WHAT IS EXPECTED:
All lines below containing the string "goes" are to be copied.

EXTRACTED ENTRIES:
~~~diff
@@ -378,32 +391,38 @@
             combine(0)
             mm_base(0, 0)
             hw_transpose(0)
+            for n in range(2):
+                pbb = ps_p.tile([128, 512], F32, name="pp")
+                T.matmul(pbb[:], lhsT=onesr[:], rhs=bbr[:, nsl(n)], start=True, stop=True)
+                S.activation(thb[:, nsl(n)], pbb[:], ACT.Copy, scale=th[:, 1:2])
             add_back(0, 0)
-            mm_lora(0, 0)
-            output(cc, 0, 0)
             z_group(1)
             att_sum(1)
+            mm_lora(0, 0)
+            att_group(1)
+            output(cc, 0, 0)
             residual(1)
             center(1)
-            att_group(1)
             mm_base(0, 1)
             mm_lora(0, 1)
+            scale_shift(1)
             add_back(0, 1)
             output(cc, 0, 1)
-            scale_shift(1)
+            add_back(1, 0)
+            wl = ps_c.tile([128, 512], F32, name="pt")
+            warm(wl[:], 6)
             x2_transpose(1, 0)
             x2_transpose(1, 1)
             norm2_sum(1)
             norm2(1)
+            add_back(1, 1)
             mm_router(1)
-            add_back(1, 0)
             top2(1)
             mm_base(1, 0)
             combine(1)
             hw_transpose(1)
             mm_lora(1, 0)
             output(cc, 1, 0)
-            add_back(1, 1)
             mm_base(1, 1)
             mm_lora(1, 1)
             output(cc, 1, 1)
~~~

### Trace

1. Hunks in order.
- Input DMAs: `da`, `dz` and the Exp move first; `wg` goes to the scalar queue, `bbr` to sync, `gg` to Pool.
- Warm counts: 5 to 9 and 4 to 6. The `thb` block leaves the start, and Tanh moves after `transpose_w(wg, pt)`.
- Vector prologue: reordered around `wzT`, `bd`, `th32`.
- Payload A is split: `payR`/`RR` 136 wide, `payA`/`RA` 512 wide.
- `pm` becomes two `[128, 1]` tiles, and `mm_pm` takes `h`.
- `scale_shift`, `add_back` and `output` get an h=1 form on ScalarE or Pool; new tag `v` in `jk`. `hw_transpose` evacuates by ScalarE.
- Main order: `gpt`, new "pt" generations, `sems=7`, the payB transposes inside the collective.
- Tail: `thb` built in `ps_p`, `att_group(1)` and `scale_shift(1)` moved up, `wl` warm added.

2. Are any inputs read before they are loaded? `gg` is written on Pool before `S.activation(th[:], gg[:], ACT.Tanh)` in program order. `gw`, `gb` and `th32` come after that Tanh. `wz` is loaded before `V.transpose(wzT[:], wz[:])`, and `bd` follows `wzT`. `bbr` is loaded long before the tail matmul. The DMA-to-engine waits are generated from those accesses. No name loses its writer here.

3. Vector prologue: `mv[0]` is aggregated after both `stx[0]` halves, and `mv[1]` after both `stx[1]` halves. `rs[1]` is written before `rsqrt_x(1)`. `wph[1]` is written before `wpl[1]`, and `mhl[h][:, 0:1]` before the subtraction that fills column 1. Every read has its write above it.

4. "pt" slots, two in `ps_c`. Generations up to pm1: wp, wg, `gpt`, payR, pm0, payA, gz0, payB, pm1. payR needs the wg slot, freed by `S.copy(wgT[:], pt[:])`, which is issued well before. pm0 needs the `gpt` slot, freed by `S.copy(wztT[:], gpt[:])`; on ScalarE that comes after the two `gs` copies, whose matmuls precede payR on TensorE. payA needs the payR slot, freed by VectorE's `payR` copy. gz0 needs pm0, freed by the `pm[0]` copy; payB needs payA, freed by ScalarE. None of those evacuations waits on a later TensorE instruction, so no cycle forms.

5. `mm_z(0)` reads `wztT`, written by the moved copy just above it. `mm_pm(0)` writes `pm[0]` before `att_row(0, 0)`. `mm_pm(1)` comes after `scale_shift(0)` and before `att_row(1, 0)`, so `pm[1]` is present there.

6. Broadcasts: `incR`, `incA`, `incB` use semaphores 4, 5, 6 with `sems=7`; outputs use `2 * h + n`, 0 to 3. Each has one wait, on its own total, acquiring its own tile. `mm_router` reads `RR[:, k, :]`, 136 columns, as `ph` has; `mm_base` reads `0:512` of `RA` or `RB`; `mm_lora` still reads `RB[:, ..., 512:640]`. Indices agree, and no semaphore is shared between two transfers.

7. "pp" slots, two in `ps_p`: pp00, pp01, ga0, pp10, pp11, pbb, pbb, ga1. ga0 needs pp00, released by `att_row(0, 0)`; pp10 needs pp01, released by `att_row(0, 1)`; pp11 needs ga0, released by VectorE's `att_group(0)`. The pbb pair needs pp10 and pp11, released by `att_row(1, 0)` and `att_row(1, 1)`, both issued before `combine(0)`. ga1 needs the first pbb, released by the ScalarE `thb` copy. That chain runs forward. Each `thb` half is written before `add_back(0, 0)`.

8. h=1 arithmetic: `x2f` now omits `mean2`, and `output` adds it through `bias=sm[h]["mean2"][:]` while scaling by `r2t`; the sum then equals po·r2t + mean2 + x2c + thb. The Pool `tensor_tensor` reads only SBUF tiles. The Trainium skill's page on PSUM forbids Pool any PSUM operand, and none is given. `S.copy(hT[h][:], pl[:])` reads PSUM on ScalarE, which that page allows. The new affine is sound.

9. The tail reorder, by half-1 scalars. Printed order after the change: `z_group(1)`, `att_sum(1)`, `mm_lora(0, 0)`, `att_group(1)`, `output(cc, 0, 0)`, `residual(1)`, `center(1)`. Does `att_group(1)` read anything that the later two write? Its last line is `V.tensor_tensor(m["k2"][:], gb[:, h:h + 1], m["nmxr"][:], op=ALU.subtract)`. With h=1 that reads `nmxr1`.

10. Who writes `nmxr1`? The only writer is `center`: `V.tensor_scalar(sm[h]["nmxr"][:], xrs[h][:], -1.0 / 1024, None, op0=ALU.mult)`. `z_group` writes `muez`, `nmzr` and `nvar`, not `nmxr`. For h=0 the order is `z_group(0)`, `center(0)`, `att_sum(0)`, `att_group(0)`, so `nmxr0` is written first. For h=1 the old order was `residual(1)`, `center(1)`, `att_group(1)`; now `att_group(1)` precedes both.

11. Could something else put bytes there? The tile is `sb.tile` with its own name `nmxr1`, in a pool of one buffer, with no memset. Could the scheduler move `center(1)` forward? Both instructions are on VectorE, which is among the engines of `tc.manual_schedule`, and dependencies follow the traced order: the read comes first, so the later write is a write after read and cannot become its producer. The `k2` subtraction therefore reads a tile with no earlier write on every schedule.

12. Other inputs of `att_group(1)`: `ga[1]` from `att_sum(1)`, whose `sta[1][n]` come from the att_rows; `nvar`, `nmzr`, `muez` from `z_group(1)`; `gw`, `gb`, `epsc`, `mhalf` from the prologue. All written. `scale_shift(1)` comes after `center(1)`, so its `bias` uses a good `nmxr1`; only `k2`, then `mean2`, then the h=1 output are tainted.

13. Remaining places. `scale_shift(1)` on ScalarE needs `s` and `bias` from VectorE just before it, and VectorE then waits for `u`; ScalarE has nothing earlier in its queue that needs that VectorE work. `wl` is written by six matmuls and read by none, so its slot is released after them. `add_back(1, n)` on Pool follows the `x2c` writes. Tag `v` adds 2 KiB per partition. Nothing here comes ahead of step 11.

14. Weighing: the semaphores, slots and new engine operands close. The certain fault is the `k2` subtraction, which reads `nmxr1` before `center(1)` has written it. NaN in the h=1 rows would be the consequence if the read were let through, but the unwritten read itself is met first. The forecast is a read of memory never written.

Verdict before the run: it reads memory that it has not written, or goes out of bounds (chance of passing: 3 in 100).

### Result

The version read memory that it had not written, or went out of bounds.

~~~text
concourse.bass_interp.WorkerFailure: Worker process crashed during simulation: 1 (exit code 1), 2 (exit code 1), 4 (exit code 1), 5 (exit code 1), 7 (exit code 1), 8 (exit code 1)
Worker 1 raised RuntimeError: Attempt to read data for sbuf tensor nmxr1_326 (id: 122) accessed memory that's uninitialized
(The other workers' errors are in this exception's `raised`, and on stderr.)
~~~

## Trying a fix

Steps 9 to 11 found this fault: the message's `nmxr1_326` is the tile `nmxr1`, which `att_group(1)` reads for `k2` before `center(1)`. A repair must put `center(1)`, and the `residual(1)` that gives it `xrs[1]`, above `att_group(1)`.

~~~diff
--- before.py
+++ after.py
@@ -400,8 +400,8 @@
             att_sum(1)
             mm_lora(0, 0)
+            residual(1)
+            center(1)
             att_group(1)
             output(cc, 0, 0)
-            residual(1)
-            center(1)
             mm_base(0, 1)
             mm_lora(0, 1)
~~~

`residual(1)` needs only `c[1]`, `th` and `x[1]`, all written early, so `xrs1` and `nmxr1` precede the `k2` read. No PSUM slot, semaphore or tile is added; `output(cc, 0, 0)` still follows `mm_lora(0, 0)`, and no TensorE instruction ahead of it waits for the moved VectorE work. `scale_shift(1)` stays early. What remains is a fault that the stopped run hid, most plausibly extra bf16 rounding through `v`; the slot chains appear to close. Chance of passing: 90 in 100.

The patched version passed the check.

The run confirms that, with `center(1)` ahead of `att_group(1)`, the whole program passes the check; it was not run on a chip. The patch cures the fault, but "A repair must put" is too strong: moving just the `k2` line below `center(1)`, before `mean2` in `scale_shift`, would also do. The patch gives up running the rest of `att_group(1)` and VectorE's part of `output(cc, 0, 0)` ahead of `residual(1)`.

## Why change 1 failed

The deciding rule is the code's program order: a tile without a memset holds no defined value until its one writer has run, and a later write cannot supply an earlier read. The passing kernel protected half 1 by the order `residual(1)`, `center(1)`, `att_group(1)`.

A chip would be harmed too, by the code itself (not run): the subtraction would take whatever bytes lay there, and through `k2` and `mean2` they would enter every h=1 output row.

YOUR SOLUTION:
- Input DMAs: `da`, `dz` and the Exp move first; `wg` goes to the scalar queue, `bbr` to sync, `gg` to Pool.
Verdict before the run: it reads memory that it has not written, or goes out of bounds (chance of passing: 3 in 100).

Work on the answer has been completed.